The storm had lived up to its gloomy predictions. Standing in her warm living room, Maureen watched the wind gusts turn the wet snowflakes into an off-white frenzy. The reflection of her Christmas tree in the window made her shiver. A fine Christmas Eve, for Eskimos!
She turned and looked at her tree, festive and bright with piles of presents underneath, all set for excited hands to unwrap. Huh, she thought, they’d sit there like that for another week. Her family had gone to her ex-husband’s. This year, she’d be alone for Christmas.
Maureen walked out to the kitchen where she’d taped Christmas cards to every surface. More decorations with no one to see. She turned on the small television on the counter while she made a sandwich for dinner. The weatherman had a map behind him with numbers indicating snow amounts. They’d get close to a foot tonight. When he pointed to a little sleigh in the air, she shut off the TV. She didn’t need to know Santa’s current location.
She thought about seven-year old Traci who would have have had her nose pressed up against the window, watching the swirling snow and worrying whether Santa would make it to the house. They’d have been making sugar cookies and watching Christmas specials on TV. Her five-year old grandson, Kevin, would be begging to open one of the presents.
Maureen sighed and reached for her favorite mug, the one with the picture of her grandchildren. She couldn’t bear to watch TV. All the family stories on Christmas Eve made her lonely.
With a hot cup of tea, a pillow at her back, and a blanket tucked around her legs, she sat down to read. The story had just gotten interesting when the lights went out.
“Oh, damn. Wouldn’t you know it?”
She put the book down and made her way to the window. “Yup. A wire must be down. All the houses are dark.”
Feeling her way out to the kitchen, she found the flashlight and lit some candles.
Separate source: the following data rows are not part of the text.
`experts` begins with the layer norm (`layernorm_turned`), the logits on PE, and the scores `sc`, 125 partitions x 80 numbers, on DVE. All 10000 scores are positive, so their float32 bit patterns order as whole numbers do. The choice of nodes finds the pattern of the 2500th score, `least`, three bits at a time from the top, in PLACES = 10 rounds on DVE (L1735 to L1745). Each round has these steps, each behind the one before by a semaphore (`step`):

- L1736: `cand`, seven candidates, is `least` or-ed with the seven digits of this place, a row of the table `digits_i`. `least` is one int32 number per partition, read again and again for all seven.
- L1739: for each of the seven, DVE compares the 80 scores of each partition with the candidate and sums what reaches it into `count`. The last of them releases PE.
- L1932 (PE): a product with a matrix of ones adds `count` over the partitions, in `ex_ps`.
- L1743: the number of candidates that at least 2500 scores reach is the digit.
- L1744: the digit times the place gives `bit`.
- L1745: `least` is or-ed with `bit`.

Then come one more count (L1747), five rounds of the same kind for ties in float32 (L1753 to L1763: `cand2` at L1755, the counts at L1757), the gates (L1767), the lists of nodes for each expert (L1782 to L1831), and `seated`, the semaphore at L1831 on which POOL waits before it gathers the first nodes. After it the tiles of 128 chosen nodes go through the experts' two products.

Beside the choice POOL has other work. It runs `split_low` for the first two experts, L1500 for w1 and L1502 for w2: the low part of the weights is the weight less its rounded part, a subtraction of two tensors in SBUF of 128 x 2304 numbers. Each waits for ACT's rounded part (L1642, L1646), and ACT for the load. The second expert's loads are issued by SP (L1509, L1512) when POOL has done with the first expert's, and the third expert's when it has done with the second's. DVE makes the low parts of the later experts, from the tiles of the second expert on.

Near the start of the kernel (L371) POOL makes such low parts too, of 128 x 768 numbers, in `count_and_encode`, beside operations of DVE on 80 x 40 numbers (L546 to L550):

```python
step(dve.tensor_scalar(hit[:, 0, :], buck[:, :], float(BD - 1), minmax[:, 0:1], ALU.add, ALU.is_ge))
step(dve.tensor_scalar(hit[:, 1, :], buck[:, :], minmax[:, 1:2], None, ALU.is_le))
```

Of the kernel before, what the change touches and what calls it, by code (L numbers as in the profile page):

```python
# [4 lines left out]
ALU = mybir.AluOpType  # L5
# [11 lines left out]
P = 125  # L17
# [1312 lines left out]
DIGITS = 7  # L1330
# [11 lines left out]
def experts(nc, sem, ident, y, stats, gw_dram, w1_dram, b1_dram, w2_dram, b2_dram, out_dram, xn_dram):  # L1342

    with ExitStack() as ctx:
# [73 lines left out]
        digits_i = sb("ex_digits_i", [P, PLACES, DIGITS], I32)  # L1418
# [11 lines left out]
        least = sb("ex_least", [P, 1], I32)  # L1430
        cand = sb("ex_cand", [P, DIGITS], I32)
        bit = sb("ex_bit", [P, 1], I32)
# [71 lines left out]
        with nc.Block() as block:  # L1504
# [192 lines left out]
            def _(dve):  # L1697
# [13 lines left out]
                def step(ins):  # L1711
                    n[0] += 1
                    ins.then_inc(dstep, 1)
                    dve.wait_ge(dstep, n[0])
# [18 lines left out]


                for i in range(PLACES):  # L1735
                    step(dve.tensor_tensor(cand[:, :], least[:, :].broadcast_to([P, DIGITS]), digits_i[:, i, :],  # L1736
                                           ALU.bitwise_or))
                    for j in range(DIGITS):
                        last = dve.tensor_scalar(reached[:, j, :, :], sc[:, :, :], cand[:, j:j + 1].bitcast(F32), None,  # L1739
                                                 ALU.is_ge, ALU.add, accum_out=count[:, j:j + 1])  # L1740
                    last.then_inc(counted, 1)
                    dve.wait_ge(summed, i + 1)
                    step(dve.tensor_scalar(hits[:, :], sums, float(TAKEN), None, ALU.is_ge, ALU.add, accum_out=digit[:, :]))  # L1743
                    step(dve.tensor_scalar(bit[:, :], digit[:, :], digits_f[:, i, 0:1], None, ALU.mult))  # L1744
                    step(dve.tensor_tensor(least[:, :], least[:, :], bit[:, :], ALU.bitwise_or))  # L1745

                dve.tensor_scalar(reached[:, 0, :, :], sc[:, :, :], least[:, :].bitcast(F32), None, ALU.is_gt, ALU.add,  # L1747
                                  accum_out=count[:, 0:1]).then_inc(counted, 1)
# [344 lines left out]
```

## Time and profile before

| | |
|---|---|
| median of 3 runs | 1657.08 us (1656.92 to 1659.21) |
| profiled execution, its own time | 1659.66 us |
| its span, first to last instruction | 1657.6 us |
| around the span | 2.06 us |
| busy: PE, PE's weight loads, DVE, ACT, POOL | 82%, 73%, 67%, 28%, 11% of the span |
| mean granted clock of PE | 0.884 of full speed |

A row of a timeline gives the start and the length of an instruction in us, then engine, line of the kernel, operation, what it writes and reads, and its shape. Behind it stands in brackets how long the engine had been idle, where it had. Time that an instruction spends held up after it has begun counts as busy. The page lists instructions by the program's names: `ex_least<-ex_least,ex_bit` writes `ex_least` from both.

With the wind whistling outside, the candles made an eerie glow . She went back to the living room and tried to read by flashlight. After a while she gave up.
Since it was much too early to go to bed, she wandered to different windows to watch the snow. A blinking light out front captured her attention. The electric company. As she watched, some of her neighbors appeared.
She noticed that the wind had let up a bit, so she decided to join them. She put on her long down coat, boots, hat and scarf and plowed through the accumulated snow. She greeted her neighbor from across the street and the young man who had recently moved next door.
The cold air and wet snowflakes made her think of her childhood. This is fun, she thought. Then she heard the young man asking how long it would take to fix the problem.
“I wouldn’t count on electricity for at least four or five hours, if then.”
“But I don’t have any heat and I’ve got a brand new baby.”
“Sorry, mister, but there’s nothing I can do.”
Maureen hadn’t known there was a new baby next door. She’d only seen the little boy. She tapped the young man on the shoulder. “You can’t keep a baby in that kind of cold. Your little boy will be freezing, too. I’ve got a fireplace and plenty of wood.”
“Oh, I couldn’t put you out.”
“Don’t be silly, I insist. Get your family. It will cheer me up. I’m missing my grandchildren tonight.”
The young man reached out his hand. “Donald Carson. I really appreciate this.”
She shook his hand. “Maureen Gleason. I’ll see you in a few minutes.”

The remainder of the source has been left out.